Newton-Raphson and Scoring Methods
Newton-Raphson and related scoring methods maximize a likelihood by repeatedly taking steps based on the gradient and curvature of the log-likelihood, achieving fast local convergence near the optimum.
Definition
Newton-Raphson and scoring methods are iterative optimization algorithms that update a parameter estimate by solving a local quadratic model of the log-likelihood, using the gradient (score) and a Hessian or information matrix to determine the step.
Scope
This topic covers the Newton-Raphson iteration applied to the score equations, Fisher scoring which replaces the observed information by its expectation, quasi-Newton methods that approximate curvature from gradients, the role of step-size and line-search safeguards, and the link between curvature at the optimum and the asymptotic variance of the estimator.
Core questions
- How does a local quadratic approximation produce the Newton step for the score equations?

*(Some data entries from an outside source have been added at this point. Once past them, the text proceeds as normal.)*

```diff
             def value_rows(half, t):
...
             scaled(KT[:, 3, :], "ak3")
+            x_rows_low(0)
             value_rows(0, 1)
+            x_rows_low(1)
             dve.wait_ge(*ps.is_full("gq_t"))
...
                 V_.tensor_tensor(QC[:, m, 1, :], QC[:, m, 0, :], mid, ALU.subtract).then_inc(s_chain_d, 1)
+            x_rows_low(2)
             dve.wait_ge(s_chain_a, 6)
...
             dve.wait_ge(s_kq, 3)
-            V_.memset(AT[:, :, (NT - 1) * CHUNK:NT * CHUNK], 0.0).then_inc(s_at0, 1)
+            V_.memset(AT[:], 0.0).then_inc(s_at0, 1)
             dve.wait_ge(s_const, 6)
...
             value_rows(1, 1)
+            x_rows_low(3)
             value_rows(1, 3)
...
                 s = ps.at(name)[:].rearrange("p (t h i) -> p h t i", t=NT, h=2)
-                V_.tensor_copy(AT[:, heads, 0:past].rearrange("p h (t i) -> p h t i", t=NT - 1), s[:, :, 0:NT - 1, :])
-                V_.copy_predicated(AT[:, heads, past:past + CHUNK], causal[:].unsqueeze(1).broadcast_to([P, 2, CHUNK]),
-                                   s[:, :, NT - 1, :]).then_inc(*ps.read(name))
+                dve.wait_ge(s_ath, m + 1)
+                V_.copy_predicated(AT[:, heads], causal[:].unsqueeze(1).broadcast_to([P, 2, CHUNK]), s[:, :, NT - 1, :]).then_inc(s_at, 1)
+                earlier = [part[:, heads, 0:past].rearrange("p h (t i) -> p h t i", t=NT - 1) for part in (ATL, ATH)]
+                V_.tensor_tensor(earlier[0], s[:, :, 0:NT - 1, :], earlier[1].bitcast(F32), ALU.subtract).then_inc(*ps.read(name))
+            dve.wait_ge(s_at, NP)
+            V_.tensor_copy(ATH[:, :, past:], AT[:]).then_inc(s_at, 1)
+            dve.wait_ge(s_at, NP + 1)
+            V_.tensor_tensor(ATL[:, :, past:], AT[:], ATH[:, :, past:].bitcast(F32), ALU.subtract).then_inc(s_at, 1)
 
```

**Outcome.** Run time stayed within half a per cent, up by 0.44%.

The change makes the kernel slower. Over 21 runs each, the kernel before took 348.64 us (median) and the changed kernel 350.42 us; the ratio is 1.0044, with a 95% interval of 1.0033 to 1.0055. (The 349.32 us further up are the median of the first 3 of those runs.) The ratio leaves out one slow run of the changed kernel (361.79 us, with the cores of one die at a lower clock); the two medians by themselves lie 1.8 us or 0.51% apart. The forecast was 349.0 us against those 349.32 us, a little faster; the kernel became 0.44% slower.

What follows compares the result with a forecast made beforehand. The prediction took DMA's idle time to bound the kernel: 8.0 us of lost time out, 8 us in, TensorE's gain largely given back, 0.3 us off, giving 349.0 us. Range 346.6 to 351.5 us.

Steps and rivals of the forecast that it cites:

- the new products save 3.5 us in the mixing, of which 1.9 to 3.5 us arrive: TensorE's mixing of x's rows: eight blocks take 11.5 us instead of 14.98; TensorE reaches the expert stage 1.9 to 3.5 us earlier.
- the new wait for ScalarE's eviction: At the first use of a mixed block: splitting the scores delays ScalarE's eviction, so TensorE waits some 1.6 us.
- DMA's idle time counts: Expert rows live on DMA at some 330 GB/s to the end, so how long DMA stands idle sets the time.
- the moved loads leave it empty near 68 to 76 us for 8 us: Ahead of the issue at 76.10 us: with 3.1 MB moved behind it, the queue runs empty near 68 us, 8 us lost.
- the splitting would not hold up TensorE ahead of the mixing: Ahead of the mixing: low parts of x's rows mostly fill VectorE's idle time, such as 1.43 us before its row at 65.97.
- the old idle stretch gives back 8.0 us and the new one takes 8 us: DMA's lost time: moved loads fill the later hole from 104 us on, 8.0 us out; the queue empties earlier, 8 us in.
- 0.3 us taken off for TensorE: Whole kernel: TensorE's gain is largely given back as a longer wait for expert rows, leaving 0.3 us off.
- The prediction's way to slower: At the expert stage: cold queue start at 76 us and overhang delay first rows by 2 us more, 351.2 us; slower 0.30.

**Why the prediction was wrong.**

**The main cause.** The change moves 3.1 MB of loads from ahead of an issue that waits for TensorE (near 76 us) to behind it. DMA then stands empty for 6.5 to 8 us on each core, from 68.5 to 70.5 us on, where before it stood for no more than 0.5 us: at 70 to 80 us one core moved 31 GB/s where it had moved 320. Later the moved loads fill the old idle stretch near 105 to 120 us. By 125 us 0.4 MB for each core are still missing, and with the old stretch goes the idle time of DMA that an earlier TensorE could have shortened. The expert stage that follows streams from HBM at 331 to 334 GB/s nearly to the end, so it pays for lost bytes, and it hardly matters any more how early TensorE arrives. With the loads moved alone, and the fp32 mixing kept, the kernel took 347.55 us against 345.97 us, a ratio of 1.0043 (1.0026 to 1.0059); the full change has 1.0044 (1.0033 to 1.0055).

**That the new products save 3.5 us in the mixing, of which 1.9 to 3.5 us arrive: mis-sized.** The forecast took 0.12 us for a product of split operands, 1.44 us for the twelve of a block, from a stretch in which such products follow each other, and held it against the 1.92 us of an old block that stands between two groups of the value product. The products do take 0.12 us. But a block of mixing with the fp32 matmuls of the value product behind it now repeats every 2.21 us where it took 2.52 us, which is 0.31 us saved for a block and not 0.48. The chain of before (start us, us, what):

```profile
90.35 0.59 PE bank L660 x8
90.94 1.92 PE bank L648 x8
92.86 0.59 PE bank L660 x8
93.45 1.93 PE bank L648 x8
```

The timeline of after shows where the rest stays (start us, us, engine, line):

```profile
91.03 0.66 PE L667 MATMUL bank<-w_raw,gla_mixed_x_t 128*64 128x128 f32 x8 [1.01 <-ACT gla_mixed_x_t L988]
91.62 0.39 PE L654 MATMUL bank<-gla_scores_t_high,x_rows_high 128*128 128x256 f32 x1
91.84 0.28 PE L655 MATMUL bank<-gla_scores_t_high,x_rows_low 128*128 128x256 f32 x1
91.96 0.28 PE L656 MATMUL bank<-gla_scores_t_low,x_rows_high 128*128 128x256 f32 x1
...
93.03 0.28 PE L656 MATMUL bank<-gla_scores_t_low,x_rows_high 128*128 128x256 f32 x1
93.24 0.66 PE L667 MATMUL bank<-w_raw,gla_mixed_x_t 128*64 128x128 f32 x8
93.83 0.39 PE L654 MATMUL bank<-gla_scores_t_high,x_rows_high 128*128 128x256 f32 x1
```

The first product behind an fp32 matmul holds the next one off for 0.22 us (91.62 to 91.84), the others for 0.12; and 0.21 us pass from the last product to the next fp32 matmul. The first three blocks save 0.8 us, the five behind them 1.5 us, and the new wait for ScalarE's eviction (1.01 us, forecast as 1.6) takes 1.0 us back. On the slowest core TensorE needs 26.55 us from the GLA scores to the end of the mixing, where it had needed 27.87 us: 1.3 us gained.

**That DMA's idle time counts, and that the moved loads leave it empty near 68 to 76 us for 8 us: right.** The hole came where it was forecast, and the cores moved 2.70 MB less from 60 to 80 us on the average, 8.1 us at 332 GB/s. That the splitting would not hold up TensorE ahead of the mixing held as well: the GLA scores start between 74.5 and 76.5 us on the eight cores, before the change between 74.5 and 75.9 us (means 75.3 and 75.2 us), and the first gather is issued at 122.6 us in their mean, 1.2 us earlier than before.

- How does Fisher scoring differ from Newton-Raphson, and why is it often preferred?
- How do quasi-Newton methods approximate curvature without computing the Hessian?
- How do line searches and modifications keep the iteration stable far from the optimum?
Key concepts
- Score function
- Hessian and information matrix
- Quadratic convergence
- Fisher scoring
- Quasi-Newton update
- Line search
Key theories
- Newton iteration on the score
- Treating maximum-likelihood estimation as solving the score equations, the Newton step uses the inverse Hessian times the gradient and converges quadratically once close to the maximum.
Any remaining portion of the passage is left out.